Earth and the MIlky Way

This was the first image I created by compositing a wide-field image of mine with a planetary image downloaded from a NASA web site. The image of the earth as it existed straight off NASA's server was pretty far off-color, dirty, and much lower resolution than I required for this image. About 3 hours of computer work was needed to color-correct, clean, and slowly interpolate the image up to the required resolution. (While the image on this web site is pretty small, I create my original work at high resolution and image the file to a Solitaire film recorder. Each image I create is approximately 28MB in size, suitable for film recording and print production.) Additional work in Photoshop was required to create the shadowed side of the planet, along with a lighting effect applied to create a gradual light falloff from the daylight side towards the night side.
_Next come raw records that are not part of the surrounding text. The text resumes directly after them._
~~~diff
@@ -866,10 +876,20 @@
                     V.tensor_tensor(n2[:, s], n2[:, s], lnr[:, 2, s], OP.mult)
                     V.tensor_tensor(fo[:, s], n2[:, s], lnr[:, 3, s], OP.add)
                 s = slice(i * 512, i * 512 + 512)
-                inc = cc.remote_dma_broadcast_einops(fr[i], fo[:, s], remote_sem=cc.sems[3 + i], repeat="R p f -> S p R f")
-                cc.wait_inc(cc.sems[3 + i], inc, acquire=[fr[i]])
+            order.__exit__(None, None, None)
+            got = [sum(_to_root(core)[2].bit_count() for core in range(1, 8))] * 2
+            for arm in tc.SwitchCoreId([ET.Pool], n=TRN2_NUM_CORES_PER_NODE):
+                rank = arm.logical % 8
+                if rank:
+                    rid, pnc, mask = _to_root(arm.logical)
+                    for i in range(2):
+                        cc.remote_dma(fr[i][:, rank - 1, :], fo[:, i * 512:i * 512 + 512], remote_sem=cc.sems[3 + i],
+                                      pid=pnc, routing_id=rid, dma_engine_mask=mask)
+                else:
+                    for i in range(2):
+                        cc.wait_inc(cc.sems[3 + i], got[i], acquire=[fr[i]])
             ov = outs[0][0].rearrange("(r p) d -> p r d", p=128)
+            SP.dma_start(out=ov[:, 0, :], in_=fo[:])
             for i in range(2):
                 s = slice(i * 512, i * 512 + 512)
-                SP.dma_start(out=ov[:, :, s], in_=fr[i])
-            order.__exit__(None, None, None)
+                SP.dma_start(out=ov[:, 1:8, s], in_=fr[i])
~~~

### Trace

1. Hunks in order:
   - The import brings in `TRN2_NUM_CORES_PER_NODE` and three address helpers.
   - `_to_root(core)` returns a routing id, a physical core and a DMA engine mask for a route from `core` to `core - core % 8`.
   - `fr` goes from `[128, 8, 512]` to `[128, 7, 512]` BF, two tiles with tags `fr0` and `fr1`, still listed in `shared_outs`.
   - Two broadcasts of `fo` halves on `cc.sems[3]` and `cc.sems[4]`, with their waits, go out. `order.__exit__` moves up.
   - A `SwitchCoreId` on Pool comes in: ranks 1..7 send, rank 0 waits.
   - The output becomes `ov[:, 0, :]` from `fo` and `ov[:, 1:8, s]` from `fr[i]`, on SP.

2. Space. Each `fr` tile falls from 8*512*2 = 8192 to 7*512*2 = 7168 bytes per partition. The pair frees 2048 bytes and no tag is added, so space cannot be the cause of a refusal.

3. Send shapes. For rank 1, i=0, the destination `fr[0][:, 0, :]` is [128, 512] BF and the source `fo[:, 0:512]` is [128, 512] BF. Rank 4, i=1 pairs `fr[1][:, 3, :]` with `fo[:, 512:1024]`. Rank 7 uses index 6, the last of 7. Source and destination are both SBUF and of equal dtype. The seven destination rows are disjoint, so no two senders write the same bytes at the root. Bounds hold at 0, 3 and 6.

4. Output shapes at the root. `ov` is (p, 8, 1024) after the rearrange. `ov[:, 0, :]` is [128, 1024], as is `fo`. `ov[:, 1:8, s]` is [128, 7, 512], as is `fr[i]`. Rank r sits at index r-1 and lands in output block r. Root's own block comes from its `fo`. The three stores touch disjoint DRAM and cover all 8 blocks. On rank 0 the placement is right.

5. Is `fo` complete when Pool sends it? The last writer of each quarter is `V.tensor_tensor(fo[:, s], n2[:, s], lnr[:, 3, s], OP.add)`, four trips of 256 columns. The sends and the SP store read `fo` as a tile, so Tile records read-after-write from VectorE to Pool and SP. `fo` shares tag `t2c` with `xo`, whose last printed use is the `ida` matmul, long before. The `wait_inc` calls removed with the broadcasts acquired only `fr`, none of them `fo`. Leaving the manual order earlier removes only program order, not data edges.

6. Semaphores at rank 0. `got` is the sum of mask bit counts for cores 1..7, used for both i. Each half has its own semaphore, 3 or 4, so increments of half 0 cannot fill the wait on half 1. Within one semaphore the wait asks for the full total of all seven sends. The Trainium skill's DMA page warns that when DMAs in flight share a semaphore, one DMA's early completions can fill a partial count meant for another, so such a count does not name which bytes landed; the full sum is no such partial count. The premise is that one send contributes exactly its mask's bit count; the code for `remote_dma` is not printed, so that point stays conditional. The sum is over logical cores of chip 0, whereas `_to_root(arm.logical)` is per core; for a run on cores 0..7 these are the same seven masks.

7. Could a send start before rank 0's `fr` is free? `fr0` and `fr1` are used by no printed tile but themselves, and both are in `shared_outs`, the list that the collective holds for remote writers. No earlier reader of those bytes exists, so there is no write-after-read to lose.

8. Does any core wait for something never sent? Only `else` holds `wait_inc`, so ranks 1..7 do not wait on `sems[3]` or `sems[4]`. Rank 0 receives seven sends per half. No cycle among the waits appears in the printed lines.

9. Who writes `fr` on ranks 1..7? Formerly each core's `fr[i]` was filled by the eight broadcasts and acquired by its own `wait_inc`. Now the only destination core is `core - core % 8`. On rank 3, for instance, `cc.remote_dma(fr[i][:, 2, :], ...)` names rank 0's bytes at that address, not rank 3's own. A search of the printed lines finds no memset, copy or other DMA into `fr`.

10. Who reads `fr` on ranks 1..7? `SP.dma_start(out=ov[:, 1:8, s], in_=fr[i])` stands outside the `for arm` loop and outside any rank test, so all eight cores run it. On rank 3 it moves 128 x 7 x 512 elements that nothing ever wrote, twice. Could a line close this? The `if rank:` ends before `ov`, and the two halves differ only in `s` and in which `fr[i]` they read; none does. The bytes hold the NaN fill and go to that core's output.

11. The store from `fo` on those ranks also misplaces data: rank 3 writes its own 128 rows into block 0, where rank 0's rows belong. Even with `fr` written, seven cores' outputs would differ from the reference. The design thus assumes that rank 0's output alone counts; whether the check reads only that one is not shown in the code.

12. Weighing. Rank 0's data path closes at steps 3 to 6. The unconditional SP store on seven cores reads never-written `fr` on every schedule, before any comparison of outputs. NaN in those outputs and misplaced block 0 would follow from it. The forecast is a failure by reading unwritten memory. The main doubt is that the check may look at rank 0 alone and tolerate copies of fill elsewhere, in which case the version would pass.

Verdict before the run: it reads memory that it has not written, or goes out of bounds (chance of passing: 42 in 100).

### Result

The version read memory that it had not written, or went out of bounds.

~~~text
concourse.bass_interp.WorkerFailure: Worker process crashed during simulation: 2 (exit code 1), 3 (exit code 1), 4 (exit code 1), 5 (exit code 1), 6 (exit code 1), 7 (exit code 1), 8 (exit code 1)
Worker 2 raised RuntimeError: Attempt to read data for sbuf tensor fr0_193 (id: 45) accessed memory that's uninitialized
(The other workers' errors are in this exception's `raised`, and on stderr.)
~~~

The background image is of the Winter Milky Way and was photographed from Los Alamos Lake State Park in the middle of nowhere, Arizona in March of 1997. It was taken using un-hypered Kodak 1000-speed color negative film with a Mamiya RB67 camera and 90mm lens. Exposure was 10 minutes @ f/4. The camera was piggybacked on my Celestron CG-11 telescope. The negative was scanned using a Linotype-Hell Saphir Ultra flatbed scanner, and the image was composited using Photoshop 4.

Many of my friends tell me that this image makes our planet look lonely and isolated, which is how I imagine it must really look from a distance.